I prefer accessing directly attributes, but the compact syntax has enough supporters, so I decided to propose these formats

jamestwebber · December 14, 2023, 9:50pm

Are you proposing to add five specifiers for types to the string format specification? That seems excessive. I’ll also add that n is already used for number. edit: and s is string, of course

vstinner · December 14, 2023, 10:02pm

The existing string format specification is used by numbers: __format__() methods of int, float, complex, and decimal.Decimal.

I propose to have a different format spec only used by type.__format__(). Are there reasons to use the same format spec for all stdlib types?

There are other existing stdlib types which use a different format spec, such as datetime.datetime:

>>> import datetime; d=datetime.datetime.now(); f"{d:at %Hh%M}"
'at 22h56'

Other examples:

ipaddress.IPv4Address: b, X, x and n formats
fractions.Fraction: use the same format spec than int
enum.Enum: similar to format(str(value), format_spec)

jamestwebber · December 14, 2023, 10:28pm

Ah I think I had a bad mental model for how formatting works… It calls __format__ on the object with any relevant code and if the code is invalid that’d be an error.

As opposed to my incorrect idea that it sees a code and checks for the correct type. Never mind!

tungol · December 25, 2023, 2:38am

My two cents: It’s true that recent dunders have internal underscores, and that’s a good thing for clarity, but they all have only a single internal underscore whereas __fully_qualified_name__ has two, on top of ‘qualified’ being somewhat long already. I like __fullname__: it seems perfectly clear, it’s concise, and I think the symmetry with the existing __qualname__ justifies skipping the internal underscore. __full_qualname__ also seems like an improvement over __fully_qualified_name__ to me, but not a strong improvement.

vstinner · January 9, 2024, 2:34pm

@encukou @eric.snow @storchaka: It seems like you are in favor of “adding formats”. You didn’t react to these specific proposed formats so far. Currently, it’s still a draft to update the PEP. Do you have an opinion on it?
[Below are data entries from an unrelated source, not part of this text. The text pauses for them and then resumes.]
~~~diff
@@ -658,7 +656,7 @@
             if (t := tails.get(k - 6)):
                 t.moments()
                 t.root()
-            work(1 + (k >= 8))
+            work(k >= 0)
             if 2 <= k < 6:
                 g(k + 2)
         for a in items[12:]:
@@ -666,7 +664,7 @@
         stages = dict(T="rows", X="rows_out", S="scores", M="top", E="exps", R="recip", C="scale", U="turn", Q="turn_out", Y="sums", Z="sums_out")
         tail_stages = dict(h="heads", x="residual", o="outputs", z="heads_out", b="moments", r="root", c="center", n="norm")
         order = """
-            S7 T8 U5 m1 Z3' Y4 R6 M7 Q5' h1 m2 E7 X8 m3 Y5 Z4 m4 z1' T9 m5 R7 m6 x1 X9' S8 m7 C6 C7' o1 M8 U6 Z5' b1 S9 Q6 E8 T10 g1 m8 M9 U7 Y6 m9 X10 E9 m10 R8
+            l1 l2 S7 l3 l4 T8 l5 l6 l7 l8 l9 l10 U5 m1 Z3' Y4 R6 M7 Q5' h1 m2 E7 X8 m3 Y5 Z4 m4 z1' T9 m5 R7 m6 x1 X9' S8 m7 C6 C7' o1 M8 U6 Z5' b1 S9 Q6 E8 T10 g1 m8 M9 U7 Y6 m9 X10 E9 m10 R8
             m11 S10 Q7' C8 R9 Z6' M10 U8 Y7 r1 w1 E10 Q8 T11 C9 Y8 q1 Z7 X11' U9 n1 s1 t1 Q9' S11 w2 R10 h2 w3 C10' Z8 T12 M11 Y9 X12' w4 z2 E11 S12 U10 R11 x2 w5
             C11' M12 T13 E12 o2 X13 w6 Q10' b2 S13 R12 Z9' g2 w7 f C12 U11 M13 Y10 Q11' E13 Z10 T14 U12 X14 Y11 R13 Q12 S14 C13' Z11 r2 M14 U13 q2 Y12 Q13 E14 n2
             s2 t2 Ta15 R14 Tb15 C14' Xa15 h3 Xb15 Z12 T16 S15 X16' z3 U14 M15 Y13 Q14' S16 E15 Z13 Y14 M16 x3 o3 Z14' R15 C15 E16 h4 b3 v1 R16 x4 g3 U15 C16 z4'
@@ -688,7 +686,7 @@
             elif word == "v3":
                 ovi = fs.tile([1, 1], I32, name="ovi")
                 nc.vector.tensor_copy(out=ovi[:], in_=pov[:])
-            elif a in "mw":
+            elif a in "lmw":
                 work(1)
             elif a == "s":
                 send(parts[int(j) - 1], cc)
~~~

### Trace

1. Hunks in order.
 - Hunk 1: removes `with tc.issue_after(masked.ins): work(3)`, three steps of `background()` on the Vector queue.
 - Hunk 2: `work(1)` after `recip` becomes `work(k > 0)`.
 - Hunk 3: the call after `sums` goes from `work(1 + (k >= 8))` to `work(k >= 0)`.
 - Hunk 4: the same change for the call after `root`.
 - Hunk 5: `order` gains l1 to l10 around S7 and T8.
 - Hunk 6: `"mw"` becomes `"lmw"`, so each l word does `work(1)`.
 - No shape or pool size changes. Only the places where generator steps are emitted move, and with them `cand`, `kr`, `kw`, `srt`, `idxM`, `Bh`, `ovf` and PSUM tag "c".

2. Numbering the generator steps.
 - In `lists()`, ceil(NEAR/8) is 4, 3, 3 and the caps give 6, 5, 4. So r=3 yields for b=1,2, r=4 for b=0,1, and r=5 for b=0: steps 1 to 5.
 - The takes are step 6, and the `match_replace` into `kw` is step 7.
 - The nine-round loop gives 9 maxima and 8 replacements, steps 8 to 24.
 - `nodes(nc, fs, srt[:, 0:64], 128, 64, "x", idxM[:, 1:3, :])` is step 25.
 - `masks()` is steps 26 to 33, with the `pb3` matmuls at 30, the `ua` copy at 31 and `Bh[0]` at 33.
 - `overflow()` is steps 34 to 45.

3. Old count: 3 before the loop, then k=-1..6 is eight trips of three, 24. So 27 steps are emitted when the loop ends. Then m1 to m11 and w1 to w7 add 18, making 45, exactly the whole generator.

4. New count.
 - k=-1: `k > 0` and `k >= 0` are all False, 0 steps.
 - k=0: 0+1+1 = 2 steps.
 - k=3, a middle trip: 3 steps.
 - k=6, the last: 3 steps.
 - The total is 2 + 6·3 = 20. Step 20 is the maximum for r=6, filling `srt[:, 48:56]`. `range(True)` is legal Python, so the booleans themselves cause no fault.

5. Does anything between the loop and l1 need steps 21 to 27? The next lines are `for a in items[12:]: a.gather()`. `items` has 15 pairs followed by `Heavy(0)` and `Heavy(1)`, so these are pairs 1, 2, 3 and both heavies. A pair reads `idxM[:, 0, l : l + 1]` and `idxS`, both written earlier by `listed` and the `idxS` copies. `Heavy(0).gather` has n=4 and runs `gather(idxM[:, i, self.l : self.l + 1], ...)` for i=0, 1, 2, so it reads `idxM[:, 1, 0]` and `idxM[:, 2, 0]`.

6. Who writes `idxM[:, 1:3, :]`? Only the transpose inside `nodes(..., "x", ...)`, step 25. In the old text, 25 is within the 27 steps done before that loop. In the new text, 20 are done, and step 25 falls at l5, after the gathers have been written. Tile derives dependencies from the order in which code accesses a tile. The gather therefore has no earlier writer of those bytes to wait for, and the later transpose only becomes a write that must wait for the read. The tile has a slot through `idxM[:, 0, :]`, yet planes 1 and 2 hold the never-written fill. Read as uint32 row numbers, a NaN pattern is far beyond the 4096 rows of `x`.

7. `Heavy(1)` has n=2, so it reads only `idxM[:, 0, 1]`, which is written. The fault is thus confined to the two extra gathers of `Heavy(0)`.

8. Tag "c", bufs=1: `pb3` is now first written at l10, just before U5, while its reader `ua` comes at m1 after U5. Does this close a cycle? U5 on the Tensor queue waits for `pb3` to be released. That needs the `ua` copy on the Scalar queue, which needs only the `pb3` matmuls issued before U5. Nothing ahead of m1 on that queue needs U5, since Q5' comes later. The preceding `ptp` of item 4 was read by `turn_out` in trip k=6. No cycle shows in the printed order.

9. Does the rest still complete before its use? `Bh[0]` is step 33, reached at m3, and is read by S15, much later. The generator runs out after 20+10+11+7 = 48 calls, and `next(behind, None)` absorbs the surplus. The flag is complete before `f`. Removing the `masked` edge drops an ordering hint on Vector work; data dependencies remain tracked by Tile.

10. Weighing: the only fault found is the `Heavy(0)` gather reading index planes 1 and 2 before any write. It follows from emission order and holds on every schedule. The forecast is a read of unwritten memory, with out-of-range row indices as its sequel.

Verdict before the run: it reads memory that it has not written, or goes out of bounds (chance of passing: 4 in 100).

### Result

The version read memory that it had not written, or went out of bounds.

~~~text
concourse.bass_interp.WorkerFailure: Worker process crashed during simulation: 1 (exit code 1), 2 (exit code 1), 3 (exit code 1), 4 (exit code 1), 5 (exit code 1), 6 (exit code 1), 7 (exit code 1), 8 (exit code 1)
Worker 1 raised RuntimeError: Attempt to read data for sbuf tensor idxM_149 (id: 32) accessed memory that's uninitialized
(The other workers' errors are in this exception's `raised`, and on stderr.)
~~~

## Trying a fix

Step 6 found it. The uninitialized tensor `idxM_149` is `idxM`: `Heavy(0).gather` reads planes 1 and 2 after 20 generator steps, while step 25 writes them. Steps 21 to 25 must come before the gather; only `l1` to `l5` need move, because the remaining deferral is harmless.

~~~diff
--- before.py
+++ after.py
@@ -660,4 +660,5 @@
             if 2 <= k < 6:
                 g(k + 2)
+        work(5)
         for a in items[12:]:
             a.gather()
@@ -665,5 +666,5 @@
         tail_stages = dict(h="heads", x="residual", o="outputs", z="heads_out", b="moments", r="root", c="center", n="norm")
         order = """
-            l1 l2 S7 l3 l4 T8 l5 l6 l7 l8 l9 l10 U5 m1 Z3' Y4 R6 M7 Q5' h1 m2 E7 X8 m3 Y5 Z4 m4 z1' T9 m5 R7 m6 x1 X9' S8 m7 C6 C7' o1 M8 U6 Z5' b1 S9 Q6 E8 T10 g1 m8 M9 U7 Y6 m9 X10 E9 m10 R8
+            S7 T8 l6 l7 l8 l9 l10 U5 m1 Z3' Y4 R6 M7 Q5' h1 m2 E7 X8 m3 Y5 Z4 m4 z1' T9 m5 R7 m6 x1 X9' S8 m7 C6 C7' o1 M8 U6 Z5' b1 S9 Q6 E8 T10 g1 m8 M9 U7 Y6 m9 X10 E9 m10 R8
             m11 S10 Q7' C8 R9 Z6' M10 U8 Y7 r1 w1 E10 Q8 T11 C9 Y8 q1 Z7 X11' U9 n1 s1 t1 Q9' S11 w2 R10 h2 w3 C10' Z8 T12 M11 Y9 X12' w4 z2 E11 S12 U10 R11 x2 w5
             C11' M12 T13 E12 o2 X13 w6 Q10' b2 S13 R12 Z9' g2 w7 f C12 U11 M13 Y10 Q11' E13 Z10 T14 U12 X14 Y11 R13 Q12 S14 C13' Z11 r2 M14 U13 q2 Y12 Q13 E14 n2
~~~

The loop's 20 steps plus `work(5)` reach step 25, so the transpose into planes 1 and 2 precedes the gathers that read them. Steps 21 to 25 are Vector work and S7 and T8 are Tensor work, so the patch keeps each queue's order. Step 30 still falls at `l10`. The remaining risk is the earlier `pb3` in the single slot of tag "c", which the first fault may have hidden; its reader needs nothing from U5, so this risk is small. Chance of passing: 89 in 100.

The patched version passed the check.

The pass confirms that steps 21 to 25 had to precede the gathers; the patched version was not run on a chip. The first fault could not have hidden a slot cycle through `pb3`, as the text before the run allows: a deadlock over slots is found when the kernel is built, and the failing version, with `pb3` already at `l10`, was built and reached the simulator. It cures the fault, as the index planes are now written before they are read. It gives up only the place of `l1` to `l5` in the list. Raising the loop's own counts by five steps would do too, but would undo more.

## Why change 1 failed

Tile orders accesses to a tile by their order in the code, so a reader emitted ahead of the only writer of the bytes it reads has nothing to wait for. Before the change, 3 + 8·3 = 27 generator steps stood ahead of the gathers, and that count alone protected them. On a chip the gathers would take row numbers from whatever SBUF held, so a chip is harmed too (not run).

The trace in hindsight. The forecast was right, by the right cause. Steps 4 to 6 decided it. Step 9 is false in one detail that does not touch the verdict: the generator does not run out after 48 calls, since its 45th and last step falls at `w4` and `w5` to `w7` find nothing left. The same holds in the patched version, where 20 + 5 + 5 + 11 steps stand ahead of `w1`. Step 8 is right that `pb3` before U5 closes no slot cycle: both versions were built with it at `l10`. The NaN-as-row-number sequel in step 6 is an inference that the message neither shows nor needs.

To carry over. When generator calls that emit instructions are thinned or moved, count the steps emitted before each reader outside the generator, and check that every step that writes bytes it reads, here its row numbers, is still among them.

encukou · January 9, 2024, 4:00pm

It seems to me that these aren’t really worth it:

{type:n} instead of {type.__name__}
{type:q} instead of {type.__qualname__}
{type:m} instead of {type.__module__}

But the ones for the fully-qualified name hide enough complexity to make the shortcut worth it. And they’re also the ones we want to encourage – what better way to do that than give them a shortcut:

{type:N} instead of {type.__module__}.{type.__qualname__} (with module omitted for builtins/main)
{type:#N} instead of {type.__module__}:{type.__qualname__} (with module omitted for builtins/main)
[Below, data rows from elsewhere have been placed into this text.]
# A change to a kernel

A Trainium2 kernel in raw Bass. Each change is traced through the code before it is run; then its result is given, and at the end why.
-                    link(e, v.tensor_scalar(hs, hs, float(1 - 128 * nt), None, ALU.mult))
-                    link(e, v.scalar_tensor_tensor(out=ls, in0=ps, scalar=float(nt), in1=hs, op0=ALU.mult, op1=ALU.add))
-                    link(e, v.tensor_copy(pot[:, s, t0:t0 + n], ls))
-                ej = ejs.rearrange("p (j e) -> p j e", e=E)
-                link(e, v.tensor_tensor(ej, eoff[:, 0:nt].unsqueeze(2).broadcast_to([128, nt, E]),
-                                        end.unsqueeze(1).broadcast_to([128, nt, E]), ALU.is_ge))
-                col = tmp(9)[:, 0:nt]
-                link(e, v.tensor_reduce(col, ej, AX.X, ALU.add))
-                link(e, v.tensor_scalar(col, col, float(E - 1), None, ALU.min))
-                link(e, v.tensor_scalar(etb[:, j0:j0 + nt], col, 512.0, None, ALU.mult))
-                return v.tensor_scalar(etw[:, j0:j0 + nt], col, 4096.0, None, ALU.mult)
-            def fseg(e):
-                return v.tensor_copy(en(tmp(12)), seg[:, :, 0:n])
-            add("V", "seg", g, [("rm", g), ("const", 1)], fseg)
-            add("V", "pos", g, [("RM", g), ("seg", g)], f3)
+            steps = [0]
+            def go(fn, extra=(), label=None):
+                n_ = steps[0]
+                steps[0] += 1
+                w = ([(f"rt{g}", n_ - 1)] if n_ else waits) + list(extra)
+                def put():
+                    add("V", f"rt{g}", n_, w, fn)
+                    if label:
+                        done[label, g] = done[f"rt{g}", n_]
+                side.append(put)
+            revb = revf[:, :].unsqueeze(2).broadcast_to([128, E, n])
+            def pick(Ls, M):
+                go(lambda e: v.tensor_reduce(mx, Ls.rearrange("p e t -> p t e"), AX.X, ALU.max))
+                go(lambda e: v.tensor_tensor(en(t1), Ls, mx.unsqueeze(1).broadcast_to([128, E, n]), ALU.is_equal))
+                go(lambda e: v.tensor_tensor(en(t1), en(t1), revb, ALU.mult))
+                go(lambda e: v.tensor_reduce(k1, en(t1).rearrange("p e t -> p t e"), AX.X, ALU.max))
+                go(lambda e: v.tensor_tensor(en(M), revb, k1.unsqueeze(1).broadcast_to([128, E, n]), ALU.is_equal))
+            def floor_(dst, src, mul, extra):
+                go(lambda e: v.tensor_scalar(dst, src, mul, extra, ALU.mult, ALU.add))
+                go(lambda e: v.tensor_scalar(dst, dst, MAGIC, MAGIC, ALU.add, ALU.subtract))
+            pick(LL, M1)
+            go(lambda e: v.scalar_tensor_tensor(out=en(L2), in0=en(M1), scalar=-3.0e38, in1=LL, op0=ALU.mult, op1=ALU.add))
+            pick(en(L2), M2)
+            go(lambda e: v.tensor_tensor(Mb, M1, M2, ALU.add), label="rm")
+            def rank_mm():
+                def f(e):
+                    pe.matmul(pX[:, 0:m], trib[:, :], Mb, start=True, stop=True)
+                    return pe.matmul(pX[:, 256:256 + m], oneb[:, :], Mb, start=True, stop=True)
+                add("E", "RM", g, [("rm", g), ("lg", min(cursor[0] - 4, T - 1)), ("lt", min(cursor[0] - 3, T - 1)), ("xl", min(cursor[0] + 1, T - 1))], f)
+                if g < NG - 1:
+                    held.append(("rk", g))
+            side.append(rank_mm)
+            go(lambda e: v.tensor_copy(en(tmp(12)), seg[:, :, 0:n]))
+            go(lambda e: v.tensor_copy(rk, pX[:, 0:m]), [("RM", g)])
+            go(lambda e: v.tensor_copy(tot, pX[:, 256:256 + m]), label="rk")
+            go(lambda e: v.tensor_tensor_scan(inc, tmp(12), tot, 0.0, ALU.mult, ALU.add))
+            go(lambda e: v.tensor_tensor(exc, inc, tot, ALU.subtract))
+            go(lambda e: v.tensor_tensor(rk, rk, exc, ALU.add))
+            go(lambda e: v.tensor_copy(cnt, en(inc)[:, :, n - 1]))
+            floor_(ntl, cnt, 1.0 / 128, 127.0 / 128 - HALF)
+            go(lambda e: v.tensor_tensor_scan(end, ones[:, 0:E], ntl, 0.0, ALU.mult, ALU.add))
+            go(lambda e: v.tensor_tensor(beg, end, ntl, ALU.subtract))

(N might not be the best name, that’s up for bikeshedding.)

Similarly for C – I don’t think the shorter ones should be used widely (for new code at least). Also, Py_TYPE(obj) is rather trivial to do, I don’t think shortening it to a single letter buys us much. (Unless you want to deprecate Py_TYPE – that’s a whole other discussion.)
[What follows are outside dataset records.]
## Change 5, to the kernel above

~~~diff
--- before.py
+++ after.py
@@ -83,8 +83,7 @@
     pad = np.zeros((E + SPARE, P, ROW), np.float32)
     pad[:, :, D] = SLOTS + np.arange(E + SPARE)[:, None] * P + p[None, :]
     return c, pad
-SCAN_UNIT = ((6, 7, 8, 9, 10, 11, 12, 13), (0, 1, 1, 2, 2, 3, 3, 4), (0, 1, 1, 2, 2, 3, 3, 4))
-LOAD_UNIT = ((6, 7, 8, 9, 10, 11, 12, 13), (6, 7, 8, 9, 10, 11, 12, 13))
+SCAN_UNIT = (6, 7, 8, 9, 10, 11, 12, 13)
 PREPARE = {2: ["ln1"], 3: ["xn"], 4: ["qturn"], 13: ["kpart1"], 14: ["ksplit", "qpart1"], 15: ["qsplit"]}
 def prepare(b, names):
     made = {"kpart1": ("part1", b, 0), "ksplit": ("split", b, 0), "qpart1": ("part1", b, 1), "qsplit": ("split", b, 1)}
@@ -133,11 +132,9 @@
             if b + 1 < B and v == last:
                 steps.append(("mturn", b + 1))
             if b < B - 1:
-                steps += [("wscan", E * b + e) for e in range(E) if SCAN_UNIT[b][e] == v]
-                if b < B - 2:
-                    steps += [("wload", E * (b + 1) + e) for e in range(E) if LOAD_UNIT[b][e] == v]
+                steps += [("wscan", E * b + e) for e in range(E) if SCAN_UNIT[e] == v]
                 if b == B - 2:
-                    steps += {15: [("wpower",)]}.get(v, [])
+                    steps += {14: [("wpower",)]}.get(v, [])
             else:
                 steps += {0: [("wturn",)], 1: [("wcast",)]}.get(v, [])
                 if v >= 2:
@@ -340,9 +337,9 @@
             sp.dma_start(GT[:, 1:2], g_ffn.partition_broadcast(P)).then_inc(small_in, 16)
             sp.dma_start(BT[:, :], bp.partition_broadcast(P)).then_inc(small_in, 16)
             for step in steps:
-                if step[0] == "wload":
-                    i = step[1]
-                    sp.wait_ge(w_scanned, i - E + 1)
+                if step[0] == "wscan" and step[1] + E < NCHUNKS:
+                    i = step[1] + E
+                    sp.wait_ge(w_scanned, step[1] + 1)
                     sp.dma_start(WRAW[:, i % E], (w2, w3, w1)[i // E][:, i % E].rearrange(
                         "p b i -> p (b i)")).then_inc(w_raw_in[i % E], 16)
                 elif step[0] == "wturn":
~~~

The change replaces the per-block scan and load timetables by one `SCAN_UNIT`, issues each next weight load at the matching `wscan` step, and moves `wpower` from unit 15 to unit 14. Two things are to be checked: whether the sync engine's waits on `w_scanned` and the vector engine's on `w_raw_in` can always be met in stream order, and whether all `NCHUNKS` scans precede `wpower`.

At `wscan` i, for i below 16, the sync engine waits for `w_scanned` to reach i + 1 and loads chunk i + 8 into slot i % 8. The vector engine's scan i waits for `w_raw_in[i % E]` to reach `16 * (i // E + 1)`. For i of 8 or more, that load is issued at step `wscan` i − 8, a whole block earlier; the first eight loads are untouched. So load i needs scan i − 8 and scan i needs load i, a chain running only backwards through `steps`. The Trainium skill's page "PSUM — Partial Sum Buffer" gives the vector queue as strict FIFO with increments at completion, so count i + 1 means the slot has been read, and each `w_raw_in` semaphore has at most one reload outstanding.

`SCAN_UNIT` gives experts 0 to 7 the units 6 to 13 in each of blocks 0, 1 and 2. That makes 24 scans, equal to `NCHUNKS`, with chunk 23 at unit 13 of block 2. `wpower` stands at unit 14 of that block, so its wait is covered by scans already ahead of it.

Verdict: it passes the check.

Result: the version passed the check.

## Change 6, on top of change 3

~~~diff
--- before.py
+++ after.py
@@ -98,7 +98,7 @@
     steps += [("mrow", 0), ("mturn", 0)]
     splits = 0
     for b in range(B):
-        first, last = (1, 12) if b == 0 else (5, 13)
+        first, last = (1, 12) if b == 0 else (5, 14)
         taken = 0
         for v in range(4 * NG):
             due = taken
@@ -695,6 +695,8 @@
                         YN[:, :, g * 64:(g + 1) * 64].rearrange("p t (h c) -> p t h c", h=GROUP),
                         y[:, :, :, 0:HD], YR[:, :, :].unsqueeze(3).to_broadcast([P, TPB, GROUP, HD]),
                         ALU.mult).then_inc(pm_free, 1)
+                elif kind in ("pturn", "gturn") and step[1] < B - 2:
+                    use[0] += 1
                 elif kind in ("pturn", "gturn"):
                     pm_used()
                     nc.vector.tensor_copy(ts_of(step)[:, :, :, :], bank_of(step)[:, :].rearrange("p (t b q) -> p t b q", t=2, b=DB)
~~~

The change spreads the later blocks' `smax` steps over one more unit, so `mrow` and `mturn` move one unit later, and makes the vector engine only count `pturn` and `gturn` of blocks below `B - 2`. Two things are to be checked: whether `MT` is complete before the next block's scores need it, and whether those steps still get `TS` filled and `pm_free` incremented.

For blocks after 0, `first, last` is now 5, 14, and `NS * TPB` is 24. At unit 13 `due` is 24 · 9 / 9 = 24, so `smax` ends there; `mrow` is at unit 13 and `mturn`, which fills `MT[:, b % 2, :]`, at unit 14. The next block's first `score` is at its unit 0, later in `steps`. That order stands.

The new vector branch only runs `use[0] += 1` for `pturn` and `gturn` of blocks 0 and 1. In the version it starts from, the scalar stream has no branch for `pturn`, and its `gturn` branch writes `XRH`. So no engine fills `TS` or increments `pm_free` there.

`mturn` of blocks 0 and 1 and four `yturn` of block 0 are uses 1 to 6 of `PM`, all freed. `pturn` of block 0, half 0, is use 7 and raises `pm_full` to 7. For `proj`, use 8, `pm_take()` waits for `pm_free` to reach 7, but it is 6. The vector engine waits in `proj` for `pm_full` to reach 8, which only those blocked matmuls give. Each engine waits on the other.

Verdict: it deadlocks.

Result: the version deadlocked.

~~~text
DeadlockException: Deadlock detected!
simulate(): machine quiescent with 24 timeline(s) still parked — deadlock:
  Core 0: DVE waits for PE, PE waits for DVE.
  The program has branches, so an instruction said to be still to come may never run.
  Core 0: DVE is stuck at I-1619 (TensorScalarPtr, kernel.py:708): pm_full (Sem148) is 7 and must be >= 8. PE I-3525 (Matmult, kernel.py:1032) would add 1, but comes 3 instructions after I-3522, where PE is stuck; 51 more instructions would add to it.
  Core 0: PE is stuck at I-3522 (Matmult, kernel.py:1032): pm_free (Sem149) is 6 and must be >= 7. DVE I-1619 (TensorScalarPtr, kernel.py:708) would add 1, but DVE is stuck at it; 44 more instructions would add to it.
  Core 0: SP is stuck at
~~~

vstinner · January 9, 2024, 5:09pm

Getting a type name in C with the limited C API to format an error message is not trivial, see details in the PEP. For example, it requires more code for error handling which is not trivial. The limited C API doesn’t have access to PyTypeObject members.

encukou · January 10, 2024, 9:05am

Sure, getting an attribute in C is, sadly, not trivial. But why add a shortcut for __name__, in the same PEP that recommends not using __name__ in new code?